What is being asked ▸ Scan the entries below for the word "tenths" and copy every line in which it occurs.

Information provided ▸
● ● ●
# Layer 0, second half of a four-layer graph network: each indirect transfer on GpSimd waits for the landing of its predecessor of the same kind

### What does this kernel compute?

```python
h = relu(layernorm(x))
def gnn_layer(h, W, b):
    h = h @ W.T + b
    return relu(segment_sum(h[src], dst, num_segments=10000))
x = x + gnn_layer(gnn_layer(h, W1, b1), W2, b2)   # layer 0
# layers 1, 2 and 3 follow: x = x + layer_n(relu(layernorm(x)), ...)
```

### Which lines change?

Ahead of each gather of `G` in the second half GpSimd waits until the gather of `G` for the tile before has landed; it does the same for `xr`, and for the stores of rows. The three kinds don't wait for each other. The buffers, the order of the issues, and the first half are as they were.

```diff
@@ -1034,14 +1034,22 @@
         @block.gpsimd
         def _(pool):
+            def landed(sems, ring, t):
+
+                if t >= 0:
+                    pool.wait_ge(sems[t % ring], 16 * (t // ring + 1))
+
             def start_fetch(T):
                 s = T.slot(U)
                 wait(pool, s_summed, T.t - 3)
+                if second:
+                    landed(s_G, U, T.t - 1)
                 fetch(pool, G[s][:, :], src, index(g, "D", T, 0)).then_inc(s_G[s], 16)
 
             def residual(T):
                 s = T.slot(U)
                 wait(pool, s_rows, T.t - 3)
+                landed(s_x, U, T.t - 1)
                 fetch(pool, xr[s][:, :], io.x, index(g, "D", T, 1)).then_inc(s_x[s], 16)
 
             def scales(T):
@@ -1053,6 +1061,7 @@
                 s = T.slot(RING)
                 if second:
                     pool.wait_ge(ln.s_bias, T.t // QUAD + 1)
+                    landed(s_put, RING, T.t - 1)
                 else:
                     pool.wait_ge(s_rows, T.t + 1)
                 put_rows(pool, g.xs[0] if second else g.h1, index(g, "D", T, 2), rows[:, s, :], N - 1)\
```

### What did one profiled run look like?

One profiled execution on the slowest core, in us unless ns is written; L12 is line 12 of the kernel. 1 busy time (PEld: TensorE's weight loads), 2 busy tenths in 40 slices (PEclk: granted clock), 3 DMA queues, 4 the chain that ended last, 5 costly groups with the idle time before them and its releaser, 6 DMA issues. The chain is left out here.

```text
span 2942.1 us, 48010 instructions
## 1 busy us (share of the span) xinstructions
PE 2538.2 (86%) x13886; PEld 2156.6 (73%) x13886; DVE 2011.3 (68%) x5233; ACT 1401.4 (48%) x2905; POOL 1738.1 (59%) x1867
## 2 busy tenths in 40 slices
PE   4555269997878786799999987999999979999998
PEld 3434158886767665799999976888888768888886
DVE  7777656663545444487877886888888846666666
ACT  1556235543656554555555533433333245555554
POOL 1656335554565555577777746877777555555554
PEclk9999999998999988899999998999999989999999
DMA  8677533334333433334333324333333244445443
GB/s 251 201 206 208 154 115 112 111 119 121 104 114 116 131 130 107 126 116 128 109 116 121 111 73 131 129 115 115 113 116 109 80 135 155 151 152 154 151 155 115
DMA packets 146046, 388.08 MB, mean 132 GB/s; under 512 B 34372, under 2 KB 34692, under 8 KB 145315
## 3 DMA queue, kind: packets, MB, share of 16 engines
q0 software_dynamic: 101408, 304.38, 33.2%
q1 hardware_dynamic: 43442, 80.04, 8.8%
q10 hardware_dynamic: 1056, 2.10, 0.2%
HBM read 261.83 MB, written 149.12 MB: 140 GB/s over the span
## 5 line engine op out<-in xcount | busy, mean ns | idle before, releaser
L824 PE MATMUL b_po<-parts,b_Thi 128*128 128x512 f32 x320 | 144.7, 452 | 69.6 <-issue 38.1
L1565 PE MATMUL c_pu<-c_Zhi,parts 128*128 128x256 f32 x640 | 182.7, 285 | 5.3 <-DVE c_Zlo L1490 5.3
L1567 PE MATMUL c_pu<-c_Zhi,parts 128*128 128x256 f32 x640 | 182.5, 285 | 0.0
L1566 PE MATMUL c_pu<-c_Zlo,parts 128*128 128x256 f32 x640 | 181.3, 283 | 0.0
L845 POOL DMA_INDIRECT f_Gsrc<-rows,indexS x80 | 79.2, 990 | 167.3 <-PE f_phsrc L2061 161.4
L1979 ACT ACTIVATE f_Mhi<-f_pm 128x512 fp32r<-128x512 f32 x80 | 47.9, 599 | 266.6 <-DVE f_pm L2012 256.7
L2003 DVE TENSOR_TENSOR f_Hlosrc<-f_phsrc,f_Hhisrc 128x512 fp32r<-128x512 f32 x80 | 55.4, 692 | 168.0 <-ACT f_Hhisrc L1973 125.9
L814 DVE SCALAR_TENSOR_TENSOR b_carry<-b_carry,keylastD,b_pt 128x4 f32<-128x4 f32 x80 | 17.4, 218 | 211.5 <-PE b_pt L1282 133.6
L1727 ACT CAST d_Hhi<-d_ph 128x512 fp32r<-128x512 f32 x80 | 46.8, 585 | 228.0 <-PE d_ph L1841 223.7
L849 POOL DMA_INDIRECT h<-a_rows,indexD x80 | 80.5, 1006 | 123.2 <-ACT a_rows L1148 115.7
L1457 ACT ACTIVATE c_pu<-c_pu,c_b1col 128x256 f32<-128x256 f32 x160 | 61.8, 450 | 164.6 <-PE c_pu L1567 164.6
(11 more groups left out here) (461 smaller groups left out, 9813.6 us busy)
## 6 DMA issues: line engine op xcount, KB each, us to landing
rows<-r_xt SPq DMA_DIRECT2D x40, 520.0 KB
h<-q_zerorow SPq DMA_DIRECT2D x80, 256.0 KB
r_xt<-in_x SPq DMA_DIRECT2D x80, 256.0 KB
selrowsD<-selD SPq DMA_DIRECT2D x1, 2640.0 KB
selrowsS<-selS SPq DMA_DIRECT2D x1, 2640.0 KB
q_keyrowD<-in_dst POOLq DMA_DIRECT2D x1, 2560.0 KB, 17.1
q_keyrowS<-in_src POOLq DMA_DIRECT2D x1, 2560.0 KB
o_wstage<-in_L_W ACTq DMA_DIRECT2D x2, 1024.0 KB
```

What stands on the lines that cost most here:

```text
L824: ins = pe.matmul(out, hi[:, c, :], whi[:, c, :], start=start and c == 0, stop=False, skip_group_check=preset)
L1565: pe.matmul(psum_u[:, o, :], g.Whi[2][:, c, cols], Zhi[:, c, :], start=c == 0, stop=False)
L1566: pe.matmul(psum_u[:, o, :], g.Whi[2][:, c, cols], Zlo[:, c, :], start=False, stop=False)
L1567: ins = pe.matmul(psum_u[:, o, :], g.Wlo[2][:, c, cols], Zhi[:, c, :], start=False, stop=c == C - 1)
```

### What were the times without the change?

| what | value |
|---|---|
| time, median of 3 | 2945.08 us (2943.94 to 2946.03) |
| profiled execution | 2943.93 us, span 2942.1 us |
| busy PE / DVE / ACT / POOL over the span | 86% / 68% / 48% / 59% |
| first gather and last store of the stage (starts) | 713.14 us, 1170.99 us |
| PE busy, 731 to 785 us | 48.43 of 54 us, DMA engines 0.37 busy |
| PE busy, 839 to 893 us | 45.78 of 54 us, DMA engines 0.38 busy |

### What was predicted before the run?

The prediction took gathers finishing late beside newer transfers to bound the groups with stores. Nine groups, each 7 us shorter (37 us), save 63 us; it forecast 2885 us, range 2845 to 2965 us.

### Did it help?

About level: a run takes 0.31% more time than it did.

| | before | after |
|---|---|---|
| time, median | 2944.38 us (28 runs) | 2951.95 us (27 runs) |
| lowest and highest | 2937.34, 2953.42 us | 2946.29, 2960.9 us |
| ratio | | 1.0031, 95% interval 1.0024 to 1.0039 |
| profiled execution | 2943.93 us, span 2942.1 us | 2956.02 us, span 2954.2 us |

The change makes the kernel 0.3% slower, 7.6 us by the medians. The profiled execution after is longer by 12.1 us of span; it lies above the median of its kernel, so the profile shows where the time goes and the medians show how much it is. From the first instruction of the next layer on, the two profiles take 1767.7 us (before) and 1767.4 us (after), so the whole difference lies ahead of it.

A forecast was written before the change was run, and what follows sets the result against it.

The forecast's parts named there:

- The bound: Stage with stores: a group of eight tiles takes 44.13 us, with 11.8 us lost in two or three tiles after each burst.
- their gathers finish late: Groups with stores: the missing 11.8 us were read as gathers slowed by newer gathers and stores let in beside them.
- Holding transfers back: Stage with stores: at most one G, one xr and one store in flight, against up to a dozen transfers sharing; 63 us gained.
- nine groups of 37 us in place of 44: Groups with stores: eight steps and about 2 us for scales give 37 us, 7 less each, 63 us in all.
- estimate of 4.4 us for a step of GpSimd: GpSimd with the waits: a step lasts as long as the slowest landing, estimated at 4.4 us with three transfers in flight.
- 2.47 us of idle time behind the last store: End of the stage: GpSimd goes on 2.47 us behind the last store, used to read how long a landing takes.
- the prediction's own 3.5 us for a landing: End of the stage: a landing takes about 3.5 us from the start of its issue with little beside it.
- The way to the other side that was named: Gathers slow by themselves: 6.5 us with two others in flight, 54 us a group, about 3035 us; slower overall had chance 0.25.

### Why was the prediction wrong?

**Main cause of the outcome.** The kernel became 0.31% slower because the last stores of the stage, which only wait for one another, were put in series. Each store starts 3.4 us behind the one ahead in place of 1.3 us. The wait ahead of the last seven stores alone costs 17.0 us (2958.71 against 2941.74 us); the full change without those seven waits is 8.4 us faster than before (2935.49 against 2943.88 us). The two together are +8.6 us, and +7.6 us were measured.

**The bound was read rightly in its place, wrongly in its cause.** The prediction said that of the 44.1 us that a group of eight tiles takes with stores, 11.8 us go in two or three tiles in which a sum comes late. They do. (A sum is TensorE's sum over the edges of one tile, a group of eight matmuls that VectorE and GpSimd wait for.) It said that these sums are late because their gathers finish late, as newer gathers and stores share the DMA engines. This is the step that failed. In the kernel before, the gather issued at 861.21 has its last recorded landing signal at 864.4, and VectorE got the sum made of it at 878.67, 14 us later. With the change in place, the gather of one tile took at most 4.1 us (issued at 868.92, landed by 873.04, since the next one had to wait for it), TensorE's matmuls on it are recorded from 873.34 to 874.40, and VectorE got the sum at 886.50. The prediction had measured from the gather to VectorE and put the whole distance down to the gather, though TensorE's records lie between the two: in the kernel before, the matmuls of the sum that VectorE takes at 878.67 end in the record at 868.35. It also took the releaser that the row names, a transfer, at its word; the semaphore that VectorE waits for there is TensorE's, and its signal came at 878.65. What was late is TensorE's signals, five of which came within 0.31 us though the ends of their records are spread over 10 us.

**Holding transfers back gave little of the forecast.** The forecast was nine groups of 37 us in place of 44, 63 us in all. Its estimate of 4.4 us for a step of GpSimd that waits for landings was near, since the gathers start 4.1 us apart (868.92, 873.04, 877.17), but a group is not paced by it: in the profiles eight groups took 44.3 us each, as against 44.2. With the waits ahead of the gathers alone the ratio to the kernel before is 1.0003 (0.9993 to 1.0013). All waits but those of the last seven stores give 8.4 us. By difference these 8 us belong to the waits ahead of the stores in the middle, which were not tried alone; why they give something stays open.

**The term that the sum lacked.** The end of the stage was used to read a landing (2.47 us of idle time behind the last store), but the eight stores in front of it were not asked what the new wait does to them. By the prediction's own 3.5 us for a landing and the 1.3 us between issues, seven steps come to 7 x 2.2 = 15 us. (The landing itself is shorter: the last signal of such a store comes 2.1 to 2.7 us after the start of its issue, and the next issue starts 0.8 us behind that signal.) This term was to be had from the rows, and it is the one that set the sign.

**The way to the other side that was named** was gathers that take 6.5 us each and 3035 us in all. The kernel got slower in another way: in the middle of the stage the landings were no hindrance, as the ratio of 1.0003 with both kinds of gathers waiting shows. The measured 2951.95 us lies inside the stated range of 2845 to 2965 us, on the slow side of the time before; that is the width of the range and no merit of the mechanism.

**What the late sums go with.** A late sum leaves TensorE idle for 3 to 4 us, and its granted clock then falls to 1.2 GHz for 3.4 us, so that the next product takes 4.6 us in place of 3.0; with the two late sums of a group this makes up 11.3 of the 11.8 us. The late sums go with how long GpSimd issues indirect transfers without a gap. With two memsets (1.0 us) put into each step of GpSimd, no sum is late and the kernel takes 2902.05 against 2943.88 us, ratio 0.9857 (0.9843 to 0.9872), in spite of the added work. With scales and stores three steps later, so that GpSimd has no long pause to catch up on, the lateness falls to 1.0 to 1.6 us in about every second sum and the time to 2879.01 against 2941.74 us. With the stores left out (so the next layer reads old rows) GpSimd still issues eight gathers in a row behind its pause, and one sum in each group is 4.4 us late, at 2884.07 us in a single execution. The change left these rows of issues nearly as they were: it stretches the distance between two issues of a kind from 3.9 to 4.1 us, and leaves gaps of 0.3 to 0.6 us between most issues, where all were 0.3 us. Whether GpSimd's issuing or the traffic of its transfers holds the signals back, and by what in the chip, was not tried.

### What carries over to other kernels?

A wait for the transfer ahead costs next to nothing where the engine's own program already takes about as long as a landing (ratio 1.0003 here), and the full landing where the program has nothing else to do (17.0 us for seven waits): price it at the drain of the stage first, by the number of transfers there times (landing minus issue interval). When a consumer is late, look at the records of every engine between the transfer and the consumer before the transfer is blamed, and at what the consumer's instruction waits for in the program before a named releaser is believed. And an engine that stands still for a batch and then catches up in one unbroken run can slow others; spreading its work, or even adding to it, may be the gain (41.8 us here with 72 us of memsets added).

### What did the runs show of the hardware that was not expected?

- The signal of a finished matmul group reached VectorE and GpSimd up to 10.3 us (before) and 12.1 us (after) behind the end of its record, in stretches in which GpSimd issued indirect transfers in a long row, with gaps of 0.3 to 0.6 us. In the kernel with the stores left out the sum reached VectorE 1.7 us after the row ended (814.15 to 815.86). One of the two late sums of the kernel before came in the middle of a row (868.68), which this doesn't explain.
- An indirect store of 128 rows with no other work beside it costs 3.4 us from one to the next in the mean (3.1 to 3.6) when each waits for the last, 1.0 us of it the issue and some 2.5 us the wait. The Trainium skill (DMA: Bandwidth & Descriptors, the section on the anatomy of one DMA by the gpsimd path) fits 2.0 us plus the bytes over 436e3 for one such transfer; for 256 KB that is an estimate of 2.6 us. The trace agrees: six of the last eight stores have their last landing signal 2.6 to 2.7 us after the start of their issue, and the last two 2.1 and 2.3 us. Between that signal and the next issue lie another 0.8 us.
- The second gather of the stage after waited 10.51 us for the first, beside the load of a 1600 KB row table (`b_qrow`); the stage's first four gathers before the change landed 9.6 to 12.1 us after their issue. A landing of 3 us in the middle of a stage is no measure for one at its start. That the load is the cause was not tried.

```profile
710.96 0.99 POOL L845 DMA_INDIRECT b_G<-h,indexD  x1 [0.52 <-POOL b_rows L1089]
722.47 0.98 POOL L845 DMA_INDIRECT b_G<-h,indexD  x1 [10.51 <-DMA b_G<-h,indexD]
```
● ● ●
Result ▸
One profiled execution on the slowest core, in us unless ns is written; L12 is line 12 of the kernel. 1 busy time (PEld: TensorE's weight loads), 2 busy tenths in 40 slices (PEclk: granted clock), 3 DMA queues, 4 the chain that ended last, 5 costly groups with the idle time before them and its releaser, 6 DMA issues. The chain is left out here.
## 2 busy tenths in 40 slices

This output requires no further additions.